The emotional body — called the astral body in Theosophical tradition — is the second layer of the human constitution, interpenetrating the physical and etheric bodies and extending somewhat beyond them. It is the layer of feeling, desire, emotion and the energetic quality of relational experience. In Theosophical cosmology it operates on the astral plane — a level of reality denser than the mental but subtler than the physical, populated by the forms that thought and feeling create.
The emotional body is the most mobile and most reactive of the bodies — it responds instantly to experience, to other people's emotional states (the phenomenon of emotional contagion operates at this level), to music, to beauty, to threat and to the remembered past. It does not experience time in the way the mental body does — it does not know the difference between a remembered event and a present one. This is why a traumatic memory produces the same emotional response as the original event: the emotional body is reliving it, not recollecting it. This is also why music can transport you instantly to a moment twenty years ago — the emotional body recognises the feeling and re-inhabits it completely.

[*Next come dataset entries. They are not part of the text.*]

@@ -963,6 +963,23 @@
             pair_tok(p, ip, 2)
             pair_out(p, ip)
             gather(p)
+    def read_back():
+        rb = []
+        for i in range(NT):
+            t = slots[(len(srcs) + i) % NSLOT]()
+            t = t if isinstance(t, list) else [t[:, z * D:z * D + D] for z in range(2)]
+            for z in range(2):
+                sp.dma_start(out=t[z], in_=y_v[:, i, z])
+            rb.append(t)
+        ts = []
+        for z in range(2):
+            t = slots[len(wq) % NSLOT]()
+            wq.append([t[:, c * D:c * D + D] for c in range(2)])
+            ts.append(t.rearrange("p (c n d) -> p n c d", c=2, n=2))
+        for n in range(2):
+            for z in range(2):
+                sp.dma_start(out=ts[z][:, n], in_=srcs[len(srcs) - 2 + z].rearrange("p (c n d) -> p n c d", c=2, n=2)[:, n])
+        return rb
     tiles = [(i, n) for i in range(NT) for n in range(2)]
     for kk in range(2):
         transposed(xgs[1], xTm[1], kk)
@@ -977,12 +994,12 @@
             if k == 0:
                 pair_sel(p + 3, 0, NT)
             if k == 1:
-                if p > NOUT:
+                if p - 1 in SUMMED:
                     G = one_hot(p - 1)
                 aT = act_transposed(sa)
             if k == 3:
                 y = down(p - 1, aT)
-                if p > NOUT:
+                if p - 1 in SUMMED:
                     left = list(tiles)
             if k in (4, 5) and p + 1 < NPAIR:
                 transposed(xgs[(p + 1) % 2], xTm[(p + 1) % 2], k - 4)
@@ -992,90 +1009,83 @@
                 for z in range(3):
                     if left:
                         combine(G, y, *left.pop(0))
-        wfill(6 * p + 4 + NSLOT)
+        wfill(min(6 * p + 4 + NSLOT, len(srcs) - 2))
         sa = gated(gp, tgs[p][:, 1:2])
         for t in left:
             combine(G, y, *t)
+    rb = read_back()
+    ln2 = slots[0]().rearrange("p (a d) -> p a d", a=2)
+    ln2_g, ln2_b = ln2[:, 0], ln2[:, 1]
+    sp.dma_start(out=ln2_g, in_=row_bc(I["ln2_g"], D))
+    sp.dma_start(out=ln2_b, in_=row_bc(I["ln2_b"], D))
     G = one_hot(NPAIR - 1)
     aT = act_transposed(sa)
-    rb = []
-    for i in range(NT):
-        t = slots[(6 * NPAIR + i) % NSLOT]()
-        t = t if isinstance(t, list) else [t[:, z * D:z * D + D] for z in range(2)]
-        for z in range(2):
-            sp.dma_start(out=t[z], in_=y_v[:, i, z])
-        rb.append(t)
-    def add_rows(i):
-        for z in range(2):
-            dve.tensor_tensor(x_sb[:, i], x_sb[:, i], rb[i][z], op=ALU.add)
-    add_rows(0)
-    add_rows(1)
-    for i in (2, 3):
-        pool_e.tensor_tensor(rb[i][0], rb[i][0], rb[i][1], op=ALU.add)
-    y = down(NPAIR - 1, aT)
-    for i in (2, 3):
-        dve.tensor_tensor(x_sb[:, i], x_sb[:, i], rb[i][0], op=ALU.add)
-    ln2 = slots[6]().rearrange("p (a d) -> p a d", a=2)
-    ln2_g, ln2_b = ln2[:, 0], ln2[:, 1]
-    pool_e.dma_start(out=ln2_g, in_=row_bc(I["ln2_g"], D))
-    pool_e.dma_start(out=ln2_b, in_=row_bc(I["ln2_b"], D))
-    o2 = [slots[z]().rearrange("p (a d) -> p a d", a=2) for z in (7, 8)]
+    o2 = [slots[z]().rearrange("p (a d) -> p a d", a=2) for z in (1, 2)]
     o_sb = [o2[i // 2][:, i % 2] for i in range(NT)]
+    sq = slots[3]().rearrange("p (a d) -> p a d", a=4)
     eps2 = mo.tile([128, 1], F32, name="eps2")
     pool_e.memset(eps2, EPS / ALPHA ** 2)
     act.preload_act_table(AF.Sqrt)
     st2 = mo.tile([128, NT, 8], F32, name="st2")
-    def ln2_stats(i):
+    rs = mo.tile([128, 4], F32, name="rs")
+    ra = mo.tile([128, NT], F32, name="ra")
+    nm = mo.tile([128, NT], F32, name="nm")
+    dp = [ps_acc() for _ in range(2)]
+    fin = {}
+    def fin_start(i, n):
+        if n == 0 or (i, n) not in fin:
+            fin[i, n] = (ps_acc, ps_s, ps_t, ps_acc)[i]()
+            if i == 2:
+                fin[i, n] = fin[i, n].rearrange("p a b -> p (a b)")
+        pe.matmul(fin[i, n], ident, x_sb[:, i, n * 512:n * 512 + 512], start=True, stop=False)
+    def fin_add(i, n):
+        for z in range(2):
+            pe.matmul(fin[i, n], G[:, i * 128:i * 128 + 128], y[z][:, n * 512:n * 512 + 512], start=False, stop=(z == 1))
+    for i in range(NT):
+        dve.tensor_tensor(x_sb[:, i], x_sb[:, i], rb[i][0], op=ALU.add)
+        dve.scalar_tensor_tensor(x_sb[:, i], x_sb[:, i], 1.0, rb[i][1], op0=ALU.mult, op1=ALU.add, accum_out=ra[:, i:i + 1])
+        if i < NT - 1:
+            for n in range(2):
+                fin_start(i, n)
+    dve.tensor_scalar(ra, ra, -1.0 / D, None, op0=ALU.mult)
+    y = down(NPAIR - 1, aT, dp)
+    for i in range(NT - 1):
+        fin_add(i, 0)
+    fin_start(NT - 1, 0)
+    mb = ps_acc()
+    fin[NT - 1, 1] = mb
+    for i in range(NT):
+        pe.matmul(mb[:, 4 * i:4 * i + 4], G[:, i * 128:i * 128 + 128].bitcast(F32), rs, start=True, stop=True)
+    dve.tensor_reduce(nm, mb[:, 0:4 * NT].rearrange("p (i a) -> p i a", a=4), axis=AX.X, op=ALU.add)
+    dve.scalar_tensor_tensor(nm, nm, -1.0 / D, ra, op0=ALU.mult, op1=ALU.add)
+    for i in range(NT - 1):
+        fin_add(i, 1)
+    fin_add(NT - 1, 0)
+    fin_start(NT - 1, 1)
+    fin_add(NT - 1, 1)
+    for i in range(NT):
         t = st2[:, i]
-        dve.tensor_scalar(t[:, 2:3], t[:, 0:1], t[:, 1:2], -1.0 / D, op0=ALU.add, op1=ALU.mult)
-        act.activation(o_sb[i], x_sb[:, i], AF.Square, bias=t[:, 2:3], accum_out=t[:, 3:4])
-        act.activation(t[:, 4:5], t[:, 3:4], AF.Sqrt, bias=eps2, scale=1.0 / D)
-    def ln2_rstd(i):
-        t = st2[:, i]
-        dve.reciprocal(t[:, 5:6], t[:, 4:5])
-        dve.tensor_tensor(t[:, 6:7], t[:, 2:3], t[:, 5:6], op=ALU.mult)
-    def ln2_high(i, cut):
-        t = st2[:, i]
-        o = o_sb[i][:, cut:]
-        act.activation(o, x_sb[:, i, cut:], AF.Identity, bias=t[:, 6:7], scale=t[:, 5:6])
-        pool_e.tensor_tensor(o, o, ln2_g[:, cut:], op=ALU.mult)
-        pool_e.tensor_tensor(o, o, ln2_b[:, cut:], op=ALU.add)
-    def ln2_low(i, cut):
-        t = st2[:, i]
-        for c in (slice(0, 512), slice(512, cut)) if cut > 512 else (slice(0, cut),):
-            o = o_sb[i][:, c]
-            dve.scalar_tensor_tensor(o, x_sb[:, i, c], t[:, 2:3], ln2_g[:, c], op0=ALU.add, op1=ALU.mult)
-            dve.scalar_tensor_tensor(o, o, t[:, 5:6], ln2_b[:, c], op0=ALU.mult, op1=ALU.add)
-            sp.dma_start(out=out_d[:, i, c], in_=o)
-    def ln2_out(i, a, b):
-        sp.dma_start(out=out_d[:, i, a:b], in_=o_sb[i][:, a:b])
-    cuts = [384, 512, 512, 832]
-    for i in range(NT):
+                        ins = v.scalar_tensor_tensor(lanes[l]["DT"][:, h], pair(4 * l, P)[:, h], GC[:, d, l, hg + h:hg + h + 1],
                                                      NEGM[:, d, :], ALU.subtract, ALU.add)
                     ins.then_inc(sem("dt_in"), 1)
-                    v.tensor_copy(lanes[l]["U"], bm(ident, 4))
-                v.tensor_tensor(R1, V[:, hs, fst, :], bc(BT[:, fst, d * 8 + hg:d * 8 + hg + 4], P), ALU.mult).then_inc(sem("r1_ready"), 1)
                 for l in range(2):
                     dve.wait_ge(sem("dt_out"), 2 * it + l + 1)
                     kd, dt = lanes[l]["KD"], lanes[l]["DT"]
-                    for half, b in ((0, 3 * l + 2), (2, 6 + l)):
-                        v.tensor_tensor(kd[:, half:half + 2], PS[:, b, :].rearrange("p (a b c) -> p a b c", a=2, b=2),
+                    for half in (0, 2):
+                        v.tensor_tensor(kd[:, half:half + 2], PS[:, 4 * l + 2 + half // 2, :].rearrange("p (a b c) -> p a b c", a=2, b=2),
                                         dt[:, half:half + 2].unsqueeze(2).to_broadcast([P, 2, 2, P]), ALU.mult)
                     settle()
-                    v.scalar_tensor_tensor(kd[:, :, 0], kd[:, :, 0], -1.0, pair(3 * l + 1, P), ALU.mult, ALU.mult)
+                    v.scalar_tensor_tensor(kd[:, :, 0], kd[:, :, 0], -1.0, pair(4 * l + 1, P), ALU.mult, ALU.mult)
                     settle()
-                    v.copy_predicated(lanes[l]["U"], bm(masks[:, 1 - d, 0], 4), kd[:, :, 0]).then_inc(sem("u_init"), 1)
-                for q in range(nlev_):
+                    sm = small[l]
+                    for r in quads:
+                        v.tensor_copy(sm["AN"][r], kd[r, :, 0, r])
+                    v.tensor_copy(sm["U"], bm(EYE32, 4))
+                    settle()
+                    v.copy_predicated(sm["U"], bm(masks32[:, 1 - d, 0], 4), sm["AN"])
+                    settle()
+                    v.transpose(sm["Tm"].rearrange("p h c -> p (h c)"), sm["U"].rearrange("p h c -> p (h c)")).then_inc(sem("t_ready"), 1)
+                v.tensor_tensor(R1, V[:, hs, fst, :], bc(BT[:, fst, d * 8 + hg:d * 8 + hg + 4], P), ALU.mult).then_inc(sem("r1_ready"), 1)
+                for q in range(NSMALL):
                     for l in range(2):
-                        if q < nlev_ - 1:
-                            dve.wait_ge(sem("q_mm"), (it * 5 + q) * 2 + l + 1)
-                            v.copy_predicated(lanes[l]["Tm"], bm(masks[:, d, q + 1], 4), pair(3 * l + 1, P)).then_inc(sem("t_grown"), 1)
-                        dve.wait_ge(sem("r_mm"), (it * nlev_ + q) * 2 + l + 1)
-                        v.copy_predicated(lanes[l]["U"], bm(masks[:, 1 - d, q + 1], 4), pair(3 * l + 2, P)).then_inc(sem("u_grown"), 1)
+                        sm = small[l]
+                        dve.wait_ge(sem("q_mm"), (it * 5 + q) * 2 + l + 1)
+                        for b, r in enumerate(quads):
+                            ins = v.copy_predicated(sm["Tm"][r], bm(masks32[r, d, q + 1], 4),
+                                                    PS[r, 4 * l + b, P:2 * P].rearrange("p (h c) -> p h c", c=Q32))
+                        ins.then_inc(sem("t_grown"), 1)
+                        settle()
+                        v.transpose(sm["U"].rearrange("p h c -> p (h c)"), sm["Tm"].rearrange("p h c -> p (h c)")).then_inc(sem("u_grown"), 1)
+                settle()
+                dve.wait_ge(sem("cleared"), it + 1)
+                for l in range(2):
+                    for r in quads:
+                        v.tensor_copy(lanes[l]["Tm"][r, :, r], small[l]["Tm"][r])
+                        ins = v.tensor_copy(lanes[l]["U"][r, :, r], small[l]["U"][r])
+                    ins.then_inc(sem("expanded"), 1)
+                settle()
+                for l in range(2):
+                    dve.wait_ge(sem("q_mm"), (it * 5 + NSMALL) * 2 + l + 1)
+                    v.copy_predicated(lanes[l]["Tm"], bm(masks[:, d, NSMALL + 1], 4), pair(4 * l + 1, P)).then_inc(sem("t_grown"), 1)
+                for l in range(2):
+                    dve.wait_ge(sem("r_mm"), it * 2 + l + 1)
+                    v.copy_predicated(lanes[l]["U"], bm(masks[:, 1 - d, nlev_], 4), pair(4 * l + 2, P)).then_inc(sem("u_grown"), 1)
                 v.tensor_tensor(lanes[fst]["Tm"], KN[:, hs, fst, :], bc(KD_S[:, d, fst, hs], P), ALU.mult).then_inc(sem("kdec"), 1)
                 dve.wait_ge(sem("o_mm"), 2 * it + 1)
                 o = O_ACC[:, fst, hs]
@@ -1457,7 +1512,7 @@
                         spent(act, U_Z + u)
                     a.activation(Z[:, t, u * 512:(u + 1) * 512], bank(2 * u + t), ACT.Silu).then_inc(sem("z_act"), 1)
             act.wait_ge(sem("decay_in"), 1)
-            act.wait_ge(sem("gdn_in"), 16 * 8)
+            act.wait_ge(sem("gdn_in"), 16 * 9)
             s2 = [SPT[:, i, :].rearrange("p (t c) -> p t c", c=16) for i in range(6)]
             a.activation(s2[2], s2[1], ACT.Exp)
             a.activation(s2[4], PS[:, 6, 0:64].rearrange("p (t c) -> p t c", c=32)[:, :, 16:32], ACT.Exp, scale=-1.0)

In the Vedantic framework, the emotional body corresponds to the manomaya kosha (though this is sometimes translated as the mental sheath — the Vedantic categories do not map perfectly onto the Theosophical ones) and to the pranamaya kosha in its emotional dimension. In the Egyptian framework, certain aspects of what the Egyptians called the ba — the soul-aspect that moved freely between the living and dead worlds, that expressed the personality — correspond to the emotional body's mobile, relational quality.
The emotional body is the layer of the self that is most directly affected by relationships — by love, loss, betrayal, attunement, rejection and belonging. It is shaped by early relational experience in ways that persist long after the experiences themselves are forgotten. The attachment patterns identified by John Bowlby and Mary Ainsworth — secure, anxious, avoidant, disorganised — are patterns of the emotional body as much as of the psychological self.